Craig Tiley on Monday laid down the law on any proposed date change for the Australian Open, insisting that the January tournament weeks are written in stone.

In what is nearly an annual knock-back of tennis calendar reform initiatives, the tennis boss said the Melbourne Grand Slam should remain exactly where it is.

He admitted the 10-month tennis season – not counting December’s rich play-for-pay Middle east exhibitions – is too long but called on those on the back end of the calendar to make any changes to decrease the workload.

“I thought it was absolutely ridiculous – a bizarre claim,” Tiley said of recent calls to make a change in the Aussie dates from the height of the Southern summer during school holidays.

“You talk to every player, this is the season. It starts in January. It starts here in Australia.
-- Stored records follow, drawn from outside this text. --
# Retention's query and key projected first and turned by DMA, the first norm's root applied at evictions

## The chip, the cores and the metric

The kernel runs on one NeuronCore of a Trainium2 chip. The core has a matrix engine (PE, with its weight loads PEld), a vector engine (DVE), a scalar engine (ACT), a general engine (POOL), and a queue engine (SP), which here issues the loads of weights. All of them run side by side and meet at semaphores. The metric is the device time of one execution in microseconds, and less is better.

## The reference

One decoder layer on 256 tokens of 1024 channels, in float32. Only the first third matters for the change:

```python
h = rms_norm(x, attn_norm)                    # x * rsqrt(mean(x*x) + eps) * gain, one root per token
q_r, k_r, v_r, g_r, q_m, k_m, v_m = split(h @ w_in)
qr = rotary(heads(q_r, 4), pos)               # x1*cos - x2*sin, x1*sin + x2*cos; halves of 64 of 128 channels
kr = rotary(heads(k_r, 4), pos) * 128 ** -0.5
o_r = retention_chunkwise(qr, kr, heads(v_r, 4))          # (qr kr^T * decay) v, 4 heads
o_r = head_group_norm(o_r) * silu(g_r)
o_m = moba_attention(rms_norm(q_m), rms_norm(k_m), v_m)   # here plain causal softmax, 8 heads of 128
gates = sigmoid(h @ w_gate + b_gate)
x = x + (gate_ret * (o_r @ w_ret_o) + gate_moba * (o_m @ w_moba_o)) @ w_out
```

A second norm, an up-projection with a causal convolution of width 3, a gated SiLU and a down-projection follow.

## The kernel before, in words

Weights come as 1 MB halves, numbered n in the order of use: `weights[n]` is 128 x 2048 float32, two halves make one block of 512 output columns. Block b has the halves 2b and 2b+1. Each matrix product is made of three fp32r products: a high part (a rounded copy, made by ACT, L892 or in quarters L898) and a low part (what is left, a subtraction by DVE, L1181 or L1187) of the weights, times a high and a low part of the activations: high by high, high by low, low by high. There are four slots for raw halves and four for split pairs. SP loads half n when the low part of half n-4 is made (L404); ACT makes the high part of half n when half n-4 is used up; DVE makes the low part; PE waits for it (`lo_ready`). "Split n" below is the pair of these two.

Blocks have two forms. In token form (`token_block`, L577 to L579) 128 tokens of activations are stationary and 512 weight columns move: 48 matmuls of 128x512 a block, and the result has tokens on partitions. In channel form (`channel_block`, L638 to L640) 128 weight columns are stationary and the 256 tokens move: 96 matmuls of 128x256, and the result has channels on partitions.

“The sport does need to get together and look at the length of (the season).

“(Tennis) finishes with Davis Cup late on the men’s side (November) and not as late on the women’s side (October) but I do think it’s a long season. 

“We’ve been talking about that for a long time.”

The South African-born administrator added: “But Australia is the summer, Australia is January and this event is, from the players’ perspective, one of their favourite places to play.

“They’re coming here earlier, we’re now seeing players here for six weeks, for seven weeks and the preparation for the Australian summer is very normalised – they know what they need to do.”